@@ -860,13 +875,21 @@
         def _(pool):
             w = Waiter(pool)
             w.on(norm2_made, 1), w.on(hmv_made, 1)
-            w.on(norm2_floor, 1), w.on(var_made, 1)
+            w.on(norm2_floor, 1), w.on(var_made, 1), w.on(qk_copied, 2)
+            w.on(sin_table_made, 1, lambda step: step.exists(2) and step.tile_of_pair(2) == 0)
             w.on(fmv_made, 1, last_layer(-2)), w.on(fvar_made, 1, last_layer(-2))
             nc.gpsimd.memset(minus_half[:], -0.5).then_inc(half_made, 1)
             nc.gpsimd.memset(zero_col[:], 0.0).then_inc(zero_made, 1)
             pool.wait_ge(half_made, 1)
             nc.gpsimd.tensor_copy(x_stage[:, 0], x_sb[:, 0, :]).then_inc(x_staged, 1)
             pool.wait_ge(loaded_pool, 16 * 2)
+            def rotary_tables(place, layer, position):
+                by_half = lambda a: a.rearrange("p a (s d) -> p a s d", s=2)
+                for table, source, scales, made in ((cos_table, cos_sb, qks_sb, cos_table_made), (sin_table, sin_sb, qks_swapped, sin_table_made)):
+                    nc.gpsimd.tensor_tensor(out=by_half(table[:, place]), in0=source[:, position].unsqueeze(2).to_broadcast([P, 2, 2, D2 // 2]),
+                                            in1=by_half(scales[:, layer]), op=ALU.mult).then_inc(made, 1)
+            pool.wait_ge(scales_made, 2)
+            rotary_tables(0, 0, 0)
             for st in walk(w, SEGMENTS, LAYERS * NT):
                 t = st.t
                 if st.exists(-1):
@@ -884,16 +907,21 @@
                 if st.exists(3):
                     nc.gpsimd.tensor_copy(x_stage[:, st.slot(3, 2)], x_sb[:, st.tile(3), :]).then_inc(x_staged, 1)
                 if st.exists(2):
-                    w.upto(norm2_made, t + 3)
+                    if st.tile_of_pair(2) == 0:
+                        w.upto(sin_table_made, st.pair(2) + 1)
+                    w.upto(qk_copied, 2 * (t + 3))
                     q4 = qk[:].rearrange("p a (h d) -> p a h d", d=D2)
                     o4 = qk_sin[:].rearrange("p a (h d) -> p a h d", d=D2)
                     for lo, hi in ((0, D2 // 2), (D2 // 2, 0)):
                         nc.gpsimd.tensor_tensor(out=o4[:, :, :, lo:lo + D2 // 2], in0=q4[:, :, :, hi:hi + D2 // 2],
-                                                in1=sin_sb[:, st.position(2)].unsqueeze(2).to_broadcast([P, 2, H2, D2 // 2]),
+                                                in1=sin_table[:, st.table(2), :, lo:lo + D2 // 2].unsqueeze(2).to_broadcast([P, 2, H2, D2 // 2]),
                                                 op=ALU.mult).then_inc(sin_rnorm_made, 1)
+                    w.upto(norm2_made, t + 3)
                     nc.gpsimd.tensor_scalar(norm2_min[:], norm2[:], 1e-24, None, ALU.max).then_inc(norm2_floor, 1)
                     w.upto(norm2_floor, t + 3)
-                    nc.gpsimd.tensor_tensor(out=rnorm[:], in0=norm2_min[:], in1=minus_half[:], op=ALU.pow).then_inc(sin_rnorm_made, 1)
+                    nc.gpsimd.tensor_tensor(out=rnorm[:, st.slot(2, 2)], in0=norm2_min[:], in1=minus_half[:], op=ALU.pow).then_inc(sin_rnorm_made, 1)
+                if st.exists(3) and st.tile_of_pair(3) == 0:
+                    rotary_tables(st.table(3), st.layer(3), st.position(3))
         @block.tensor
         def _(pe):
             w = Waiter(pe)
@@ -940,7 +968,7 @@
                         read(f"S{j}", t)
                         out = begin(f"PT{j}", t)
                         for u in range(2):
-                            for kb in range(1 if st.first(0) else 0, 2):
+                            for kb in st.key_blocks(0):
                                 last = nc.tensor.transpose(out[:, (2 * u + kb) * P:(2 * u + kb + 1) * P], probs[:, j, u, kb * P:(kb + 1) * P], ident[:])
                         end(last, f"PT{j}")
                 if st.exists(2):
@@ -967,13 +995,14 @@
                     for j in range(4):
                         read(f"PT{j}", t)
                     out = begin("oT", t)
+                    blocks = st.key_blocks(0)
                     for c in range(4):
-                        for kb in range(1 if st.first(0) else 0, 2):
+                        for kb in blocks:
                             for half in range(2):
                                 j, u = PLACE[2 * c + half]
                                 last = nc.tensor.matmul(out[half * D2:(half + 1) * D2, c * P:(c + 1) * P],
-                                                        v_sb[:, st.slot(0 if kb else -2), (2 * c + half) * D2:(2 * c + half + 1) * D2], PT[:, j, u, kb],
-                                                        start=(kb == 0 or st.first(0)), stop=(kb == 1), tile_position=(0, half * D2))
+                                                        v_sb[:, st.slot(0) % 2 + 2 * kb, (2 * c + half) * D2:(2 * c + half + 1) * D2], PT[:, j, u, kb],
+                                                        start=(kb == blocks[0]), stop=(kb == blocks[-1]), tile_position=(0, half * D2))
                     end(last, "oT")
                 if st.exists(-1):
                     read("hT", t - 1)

_ _ _

WORK REQUEST: Please report every line of the records above that contains the word "upto".

WRITTEN RESPONSE:
-                    w.upto(norm2_made, t + 3)
+                        w.upto(sin_table_made, st.pair(2) + 1)
+                    w.upto(qk_copied, 2 * (t + 3))
+                    w.upto(norm2_made, t + 3)
                     w.upto(norm2_floor, t + 3)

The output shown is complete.